An Empty Lot Above Beverly Hills Is the Most Expensive Real Estate in the World

Courtesy of: ALEX BHATTACHARJI

real estate, LA, most expensive

To reach the Mountain, one must go beyond Shangri-La. A quarter-mile uphill from a cul-de-sac named for the mystical utopia, there is a 30-foot-wide gate beyond which lies another place of mythic proportions: the highest-priced residential property listing in history, a 157-acre hilltop aerie with a series of sprawling, manicured fields on an escarpment rising to 1,360 feet in California’s Santa Monica Mountains with 360-degree views—and an asking price of $1 billion. 

“It’s on top of the world. It’s the pinnacle of luxury, the pinnacle of Beverly Hills,” says Aaron Kirman, the broker handling the sale. “Nobody’s looking down on you. You’re looking down on everyone else.” 

Indeed, from this perch above Benedict Canyon you can make out in the distance the mansion Rupert Murdoch was going to sell to Leonardo DiCaprio but instead sold to his son James in 2014, for $30 million, and just above it the undeveloped 120-acre Enchanted Hill, which was owned by the late billionaire Paul Allen and is listed at $150 million.

The views extend to Malibu, where Hard Rock Café co-founder Peter Morton’s oceanfront house, designed by Richard Meier, recently sold for $110 million, the most ever for a home in Los Angeles County. Closer by, there are the Bel Air estate owned by late Univision chairman Jerrold Perenchio, the priciest home listing ever in the U.S. at $245 million, and the 100,000-square-foot gigamansion built on spec and called the One that will be asking $500 million when it officially goes on the market.

“We’re above what will be the most expensive residences in the country,” Kirman says. However, the Mountain of Beverly Hills is not a residence—it is conspicuously free of buildings of any kind. “Look around: It’s immaculately landscaped. It’s green,” Kirman says. Then he points: “Look!” 

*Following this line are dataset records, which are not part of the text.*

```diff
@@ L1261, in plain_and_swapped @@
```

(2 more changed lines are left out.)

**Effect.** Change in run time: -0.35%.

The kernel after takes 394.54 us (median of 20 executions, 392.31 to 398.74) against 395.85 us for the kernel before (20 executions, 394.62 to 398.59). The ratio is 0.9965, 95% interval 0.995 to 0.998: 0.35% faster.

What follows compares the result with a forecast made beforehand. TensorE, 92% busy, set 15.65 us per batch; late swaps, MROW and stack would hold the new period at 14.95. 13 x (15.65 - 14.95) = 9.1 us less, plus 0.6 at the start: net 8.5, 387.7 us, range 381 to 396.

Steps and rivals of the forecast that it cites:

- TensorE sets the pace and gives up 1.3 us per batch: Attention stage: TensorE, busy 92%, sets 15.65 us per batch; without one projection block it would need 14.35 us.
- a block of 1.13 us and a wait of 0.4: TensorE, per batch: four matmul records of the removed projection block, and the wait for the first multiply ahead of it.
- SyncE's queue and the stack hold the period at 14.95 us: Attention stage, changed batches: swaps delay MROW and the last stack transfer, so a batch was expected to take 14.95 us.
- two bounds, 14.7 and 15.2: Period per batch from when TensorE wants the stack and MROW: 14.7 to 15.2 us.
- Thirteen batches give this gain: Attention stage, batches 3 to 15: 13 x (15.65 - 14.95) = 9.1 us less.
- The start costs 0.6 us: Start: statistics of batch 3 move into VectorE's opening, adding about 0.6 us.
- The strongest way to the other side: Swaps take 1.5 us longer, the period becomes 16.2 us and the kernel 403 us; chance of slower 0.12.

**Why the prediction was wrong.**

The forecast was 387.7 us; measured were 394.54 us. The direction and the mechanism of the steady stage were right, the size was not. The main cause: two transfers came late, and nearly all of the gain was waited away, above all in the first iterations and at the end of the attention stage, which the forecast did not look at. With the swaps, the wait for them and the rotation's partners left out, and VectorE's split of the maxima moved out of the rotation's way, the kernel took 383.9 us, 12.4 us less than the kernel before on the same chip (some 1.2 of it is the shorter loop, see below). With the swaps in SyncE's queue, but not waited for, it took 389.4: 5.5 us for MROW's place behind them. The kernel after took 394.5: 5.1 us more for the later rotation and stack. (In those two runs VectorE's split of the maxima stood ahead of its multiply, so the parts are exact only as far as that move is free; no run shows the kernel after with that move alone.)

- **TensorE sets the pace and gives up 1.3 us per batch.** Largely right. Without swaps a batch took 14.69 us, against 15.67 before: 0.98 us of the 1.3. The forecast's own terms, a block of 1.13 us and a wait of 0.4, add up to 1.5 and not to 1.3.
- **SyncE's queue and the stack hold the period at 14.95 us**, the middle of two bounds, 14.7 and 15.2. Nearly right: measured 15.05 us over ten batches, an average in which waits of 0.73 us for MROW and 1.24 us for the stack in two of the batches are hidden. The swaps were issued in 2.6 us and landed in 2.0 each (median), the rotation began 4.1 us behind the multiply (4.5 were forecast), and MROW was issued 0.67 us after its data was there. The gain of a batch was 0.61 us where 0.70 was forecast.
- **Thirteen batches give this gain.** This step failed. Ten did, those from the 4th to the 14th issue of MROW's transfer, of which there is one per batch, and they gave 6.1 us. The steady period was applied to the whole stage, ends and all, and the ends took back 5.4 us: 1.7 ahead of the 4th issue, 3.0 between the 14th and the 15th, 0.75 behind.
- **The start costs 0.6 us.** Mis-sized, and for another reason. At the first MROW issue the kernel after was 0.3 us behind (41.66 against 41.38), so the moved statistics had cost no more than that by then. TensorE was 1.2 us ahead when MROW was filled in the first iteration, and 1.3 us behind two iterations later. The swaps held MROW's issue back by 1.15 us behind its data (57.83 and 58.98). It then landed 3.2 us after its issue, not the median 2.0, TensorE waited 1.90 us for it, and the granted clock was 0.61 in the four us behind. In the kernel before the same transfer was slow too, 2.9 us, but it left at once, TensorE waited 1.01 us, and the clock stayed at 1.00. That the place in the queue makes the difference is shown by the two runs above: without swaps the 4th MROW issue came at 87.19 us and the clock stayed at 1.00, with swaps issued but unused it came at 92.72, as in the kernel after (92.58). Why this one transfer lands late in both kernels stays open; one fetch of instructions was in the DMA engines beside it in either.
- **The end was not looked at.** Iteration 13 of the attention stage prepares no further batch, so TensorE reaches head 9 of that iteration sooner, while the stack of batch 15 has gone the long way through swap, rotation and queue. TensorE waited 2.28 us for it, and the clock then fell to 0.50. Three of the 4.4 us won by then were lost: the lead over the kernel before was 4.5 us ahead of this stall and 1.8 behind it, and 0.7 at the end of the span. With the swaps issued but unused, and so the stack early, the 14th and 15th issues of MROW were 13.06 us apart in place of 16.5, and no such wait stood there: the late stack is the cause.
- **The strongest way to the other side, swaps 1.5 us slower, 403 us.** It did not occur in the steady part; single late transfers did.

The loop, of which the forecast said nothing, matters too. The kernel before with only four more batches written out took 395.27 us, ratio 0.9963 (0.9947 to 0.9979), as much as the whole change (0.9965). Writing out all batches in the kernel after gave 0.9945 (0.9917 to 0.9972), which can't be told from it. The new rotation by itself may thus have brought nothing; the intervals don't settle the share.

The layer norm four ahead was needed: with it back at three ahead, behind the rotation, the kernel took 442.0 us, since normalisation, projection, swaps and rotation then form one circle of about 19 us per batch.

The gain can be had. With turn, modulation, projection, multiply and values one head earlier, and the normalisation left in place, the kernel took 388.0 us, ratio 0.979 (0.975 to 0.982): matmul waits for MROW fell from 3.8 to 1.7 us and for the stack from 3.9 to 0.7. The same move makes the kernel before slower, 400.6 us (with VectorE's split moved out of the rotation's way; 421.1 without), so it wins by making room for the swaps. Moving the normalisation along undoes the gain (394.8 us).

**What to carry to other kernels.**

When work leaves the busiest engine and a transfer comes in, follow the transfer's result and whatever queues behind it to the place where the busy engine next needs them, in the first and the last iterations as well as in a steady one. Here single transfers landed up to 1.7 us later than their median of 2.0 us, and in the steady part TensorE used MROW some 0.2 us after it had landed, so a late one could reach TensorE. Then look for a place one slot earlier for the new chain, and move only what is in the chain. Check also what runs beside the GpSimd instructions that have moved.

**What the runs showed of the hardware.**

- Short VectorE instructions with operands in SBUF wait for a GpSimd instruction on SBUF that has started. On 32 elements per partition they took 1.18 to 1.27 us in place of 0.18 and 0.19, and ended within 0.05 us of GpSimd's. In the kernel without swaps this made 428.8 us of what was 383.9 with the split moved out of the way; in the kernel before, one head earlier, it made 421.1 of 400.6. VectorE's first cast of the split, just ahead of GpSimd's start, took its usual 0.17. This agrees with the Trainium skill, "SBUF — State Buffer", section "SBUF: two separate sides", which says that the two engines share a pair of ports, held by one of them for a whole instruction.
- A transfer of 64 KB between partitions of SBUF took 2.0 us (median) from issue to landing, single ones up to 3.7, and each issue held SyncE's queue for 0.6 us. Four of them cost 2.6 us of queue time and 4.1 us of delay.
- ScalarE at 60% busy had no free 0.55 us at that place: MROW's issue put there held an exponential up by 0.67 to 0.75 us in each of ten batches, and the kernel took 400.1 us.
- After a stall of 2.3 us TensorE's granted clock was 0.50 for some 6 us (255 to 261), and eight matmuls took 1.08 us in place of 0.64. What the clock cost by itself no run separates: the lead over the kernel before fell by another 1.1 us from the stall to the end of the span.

A young mule deer buck ambles out from behind a hillock and onto a flat expanse of grass, creating a striking tableau. “Oh my god, that’s so pretty,” Kirman declares. “I love that.”

At present the deer is the lone resident of the Mountain, which has had many owners but no human occupants. For more than 40 years this fabled property has fueled the imaginations of grandees only to foil their plans, as foreign royals, entertainment moguls, and billionaire entrepreneurs have all failed to break ground. Now, thanks to its unprecedented price tag, the Mountain is in the spotlight as never before. Despite, or perhaps because of, that fact, this property, long a white whale, is at risk of becoming a white elephant. When the dust settles, this spectacular billion-dollar listing may remain unbuilt and available for a buck, white-tailed or otherwise.